It is generally agreed that social, economic and private life of each individual Unathi revolves around their clan or the host clan (should they marry into one or be adopted). Sometimes, however, a Unathi may find themselves living outside of the clan system.
Reasons may vary. Some may be driven to such a decision by altruistic considerations: mortally ill or disgraced unathi can leave their clan to ease their burden and escape the stigma. Others take penance for their unrightful actions against their own kin and those they had obligations towards. The rest are exiled or chased away. In any case, all their possessions are sold off or redistributed, so that the exile may set off for a new life in the wilderness.
Such outcasts are grouped under the collective name of 'Guwandi', or Ghu'wadhi. As per tradition, Guwandi wander the planet, shunning company and seeking combat with the most dangerous representatives of Moghes wildlife.

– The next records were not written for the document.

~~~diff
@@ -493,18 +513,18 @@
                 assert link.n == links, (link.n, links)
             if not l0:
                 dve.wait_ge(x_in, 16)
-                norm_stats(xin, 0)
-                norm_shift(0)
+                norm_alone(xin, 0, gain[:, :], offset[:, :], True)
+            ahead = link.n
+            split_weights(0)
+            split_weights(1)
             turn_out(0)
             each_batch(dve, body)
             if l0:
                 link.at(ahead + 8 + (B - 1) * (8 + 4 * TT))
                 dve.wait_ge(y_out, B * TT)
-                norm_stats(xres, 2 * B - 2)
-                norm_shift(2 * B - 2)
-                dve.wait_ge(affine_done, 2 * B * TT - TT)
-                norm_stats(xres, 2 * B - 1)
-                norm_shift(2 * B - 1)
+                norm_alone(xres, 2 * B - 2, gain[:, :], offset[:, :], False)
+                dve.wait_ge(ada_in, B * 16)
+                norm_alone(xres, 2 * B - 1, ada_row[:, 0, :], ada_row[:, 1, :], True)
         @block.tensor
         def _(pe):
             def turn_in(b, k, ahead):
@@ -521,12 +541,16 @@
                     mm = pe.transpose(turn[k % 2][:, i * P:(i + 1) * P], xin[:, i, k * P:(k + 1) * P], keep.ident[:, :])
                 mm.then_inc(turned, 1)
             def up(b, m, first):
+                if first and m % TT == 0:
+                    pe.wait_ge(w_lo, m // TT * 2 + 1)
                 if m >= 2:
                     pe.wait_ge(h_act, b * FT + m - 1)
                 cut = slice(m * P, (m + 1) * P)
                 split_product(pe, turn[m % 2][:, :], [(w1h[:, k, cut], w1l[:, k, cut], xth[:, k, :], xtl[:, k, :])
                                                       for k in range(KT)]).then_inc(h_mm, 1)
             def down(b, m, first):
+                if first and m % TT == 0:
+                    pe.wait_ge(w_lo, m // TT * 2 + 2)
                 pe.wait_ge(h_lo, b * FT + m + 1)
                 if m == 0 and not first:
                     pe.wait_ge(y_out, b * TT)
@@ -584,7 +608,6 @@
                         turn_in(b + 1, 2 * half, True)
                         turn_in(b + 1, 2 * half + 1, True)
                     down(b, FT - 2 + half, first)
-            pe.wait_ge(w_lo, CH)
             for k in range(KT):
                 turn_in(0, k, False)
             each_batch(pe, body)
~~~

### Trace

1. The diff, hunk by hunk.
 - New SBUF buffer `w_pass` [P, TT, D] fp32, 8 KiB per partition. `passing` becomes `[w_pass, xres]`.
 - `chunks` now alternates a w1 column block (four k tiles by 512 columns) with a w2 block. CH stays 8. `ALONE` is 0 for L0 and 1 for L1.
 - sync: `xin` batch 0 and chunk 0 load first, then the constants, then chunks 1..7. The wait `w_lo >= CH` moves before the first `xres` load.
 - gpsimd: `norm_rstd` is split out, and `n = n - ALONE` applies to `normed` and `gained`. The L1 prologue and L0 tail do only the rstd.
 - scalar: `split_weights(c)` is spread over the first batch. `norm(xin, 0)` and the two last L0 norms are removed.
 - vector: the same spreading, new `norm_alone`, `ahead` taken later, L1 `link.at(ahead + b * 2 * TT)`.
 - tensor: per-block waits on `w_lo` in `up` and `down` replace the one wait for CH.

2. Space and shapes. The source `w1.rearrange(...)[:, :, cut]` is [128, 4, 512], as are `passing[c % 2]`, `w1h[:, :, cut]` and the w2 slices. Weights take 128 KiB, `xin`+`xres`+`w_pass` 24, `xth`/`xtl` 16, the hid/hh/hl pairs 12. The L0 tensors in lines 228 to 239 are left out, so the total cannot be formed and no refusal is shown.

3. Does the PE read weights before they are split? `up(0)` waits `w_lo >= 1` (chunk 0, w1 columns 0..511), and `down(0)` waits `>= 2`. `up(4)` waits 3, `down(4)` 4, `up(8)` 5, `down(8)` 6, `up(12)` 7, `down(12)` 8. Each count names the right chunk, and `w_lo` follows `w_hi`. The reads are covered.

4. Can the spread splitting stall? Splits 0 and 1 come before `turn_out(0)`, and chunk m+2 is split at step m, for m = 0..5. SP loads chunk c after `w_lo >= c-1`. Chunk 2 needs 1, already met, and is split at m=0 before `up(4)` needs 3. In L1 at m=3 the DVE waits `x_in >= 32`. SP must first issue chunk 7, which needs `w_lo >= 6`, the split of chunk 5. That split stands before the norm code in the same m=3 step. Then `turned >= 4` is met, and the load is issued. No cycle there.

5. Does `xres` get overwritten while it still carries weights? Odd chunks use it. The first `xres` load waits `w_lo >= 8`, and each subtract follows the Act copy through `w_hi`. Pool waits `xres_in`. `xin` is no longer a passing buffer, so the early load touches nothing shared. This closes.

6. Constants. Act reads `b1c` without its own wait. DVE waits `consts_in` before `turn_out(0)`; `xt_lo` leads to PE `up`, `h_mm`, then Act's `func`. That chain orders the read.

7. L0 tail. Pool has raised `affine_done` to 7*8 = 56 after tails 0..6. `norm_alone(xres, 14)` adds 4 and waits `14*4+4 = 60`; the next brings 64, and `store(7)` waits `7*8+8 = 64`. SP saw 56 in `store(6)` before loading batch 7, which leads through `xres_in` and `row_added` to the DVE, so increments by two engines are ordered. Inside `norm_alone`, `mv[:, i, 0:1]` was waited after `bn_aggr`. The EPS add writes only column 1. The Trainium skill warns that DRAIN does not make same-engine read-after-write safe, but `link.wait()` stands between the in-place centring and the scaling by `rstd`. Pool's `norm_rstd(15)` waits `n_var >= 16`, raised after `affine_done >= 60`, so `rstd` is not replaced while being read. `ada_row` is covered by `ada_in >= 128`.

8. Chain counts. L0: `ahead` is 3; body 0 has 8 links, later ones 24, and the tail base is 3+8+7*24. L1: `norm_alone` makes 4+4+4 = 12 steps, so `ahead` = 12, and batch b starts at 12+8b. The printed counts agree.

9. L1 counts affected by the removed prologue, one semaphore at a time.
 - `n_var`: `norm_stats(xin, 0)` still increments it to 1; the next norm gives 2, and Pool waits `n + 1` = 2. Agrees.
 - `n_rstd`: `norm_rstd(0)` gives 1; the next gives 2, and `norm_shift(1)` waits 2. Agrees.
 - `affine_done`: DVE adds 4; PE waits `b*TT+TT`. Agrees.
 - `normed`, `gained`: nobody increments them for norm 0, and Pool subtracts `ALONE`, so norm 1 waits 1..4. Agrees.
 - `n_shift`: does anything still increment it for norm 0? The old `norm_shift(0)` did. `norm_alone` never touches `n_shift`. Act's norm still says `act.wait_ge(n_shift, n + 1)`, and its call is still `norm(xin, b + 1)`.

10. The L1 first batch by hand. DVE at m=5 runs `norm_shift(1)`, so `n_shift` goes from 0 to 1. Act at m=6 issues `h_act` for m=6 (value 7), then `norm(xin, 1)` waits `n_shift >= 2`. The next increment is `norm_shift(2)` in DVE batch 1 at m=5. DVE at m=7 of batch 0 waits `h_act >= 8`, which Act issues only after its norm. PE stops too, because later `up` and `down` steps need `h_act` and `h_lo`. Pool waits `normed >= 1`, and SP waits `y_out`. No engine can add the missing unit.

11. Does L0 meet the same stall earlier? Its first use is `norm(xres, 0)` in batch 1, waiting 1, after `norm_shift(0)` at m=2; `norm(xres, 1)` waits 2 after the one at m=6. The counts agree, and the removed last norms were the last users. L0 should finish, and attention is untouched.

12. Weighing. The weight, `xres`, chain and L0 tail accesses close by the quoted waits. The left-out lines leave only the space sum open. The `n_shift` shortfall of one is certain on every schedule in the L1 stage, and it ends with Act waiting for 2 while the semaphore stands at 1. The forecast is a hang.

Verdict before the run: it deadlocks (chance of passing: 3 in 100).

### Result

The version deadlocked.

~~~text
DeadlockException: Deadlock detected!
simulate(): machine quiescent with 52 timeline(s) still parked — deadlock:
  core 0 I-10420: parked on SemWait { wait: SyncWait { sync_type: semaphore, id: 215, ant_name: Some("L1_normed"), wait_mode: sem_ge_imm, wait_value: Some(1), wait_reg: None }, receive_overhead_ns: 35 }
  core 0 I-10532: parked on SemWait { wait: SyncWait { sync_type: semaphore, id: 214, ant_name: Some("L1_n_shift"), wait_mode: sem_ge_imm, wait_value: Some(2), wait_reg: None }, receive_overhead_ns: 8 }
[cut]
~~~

Should they meet another Guwandi, they are obliged to tell each other their stories, before drawing weapons and fighting to death: the winner is, however, responsible for taking care of the remains of their adversary.
Because of their dramatic exploits and honourable conduct, Guwandi are often seen as romantic heroes of unathi society: misunderstood, punished, seeking penance in difficult trials. Sometimes they may return to their relatives after being pardoned; a few are granted a second outlook under the patronage of a different clan. In many cases, however, the reality of such life is much different from glossy legends that surround it. Plenty of exiles perish quickly on their own; those who survive are often pressured to steal and rob to make a living. In border regions with Guwandi presence the outcasts are often mistrusted or even attacked, forced to dwell in the darkness of the night.
Opinion on the practice had always been extremely divided, even within individual cultures; Yeosa, desert and savanna sinta seem to favour it the most, although it is hardly universal. Clans of Diamond Peaks, with their well-developed legal codes and a system of corporal punishments in place, have always been ambivalent on the issue - while the path of Guwandi was deemed acceptable for some locals, the highlanders tend to ignore ancient rights of the exiles entering their realm, pushing Guwandi into service or making them settle down as farmers under the wing of a vassal clan. Allegedly, during the siege of Nolesk, some captured outcasts were unceremoniously forced to carry mortar rounds for Convent troops.
The rise of urban development and the emergence of Polar city-states led to a gradual decline in Guwandi population, since city growth has swallowed much of the surplus workforce. The practice itself is increasingly seen as dated or even barbaric. Nevertheless, Guwandi have become a staple character in the emerging mass literature of Moghes, often depicted in fictionalized or romanticised manner. Even so, real Guwandi can yet be encountered in the more remote locations of the planet.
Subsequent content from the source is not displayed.